Contributing to Thermocline
Thank you for considering contributing to Thermocline! Whether you're fixing a typo, reporting a bug, or implementing a major feature, your contribution is valued.
Thermocline is developed and maintained by StronglyAI, Inc., and we believe open source thrives through community collaboration.
Code of Conduct
This project is governed by our Code of Conduct. By participating, you are expected to uphold this code.
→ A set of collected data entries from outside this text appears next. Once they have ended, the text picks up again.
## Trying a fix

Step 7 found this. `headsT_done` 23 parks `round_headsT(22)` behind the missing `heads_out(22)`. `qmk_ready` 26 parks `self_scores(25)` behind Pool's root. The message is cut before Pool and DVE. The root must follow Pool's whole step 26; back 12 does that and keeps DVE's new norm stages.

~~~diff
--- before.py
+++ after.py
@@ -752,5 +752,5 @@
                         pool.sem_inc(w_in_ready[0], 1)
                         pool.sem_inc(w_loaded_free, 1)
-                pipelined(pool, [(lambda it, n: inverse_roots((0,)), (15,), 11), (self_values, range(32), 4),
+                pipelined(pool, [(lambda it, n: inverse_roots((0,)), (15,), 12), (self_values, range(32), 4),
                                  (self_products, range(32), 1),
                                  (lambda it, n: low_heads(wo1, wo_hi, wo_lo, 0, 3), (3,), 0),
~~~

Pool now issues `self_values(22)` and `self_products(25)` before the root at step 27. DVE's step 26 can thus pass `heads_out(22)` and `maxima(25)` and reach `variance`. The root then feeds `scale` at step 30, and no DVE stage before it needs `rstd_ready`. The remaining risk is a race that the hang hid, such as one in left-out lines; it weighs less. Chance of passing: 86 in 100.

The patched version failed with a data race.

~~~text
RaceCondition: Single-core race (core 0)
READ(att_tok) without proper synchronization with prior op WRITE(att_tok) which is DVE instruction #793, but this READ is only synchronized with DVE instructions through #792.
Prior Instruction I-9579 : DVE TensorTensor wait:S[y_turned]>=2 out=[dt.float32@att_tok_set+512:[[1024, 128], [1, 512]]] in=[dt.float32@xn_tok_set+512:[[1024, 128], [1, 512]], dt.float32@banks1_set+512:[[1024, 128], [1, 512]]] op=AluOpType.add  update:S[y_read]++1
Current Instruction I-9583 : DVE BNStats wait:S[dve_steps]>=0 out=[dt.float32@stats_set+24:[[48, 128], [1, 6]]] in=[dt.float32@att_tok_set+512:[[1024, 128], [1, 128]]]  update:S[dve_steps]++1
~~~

Please report unacceptable behavior to support@strongly.ai.
Ways to Contribute
| Contribution | Description |
|---|---|
| Bug Reports | Open an issue with steps to reproduce |
| Feature Requests | Suggest improvements |
| Code | Submit pull requests with fixes or features |
| Documentation | Fix typos, add examples, improve guides |
| Testing | Write tests, report test failures |
| Community | Help others in Discussions, write blog posts |
Finding Something to Work On
- Good First Issues: Look for
good first issuelabels - Help Wanted: Issues labeled
help wantedare ready for community contribution
Comment on an issue before starting work to avoid duplicate effort and get guidance from maintainers.
Development Setup
Prerequisites
| Tool | Version | Purpose |
|---|---|---|
| Git | 2.x+ | Version control |
| Go | 1.21+ | Coordinator, Controller, Operator, CLI |
| Rust | 1.75+ | Storage Engine, Gateway, Query Engine |
| Docker | 24.x+ | Container builds and local testing |
| kubectl | 1.26+ | Kubernetes interaction |
| Helm | 3.x+ | Deployment |
| Make | Any | Build automation |
Clone and Build
# Fork the repository on GitHub, then:
git clone https://github.com/YOUR_USERNAME/thermocline.git
cd thermocline
# Add upstream remote
git remote add upstream https://github.com/strongly-ai/thermocline.git
# Install dependencies and build
make dev-setup
make build
# Run all tests
make test
# Start local dev environment (Docker Compose)
make dev-up
See the Development Guide for detailed setup instructions.
Making Changes
Branch Naming
Create a branch from main with a descriptive name:
# Sync with upstream
git fetch upstream
git checkout main
git merge upstream/main
# Create your branch
git checkout -b <type>/<short-description>
Branch types: feature/, fix/, docs/, refactor/, test/, chore/
Examples:
feature/gcs-storage-adapterfix/cursor-timeout-handlingdocs/helm-configuration-guide
Commit Messages
Follow Conventional Commits:
<type>(<scope>): <description>
[optional body]
[optional footer(s)]
Types: feat, fix, docs, style, refactor, perf, test, chore
Examples:
feat(storage): add Google Cloud Storage adapter
Implements the storage provider interface for GCS, including:
- Authentication via workload identity
- Multipart uploads for large files
- Retry logic with exponential backoff
Closes #234
fix(gateway): handle connection timeout during TLS handshake
Previously, connections would hang indefinitely if the TLS handshake
stalled. Now enforces a 30-second timeout.
Fixes #567
Keep Changes Focused
- One logical change per pull request -- Don't mix unrelated changes
- Small is beautiful -- Smaller PRs are easier to review and merge
- Break up large features -- Use feature flags or incremental PRs
Pull Request Process
Before Submitting
- Sync with upstream -- Rebase on latest
main - Run tests -- All tests must pass (
make test) - Run linters -- Code must be lint-free (
make lint) - Update documentation -- If your change affects user-facing behavior
- Add tests -- New features need tests; bug fixes need regression tests
PR Template
## Description
Brief description of what this PR does.
## Motivation
Why is this change needed? Link to issue if applicable.
## Changes
- Bullet points of key changes
## Testing
How was this tested?
## Checklist
- [ ] Tests pass locally
- [ ] Linters pass
- [ ] Documentation updated (if applicable)
Review Process
- Automated checks -- CI must pass (tests, lints, builds)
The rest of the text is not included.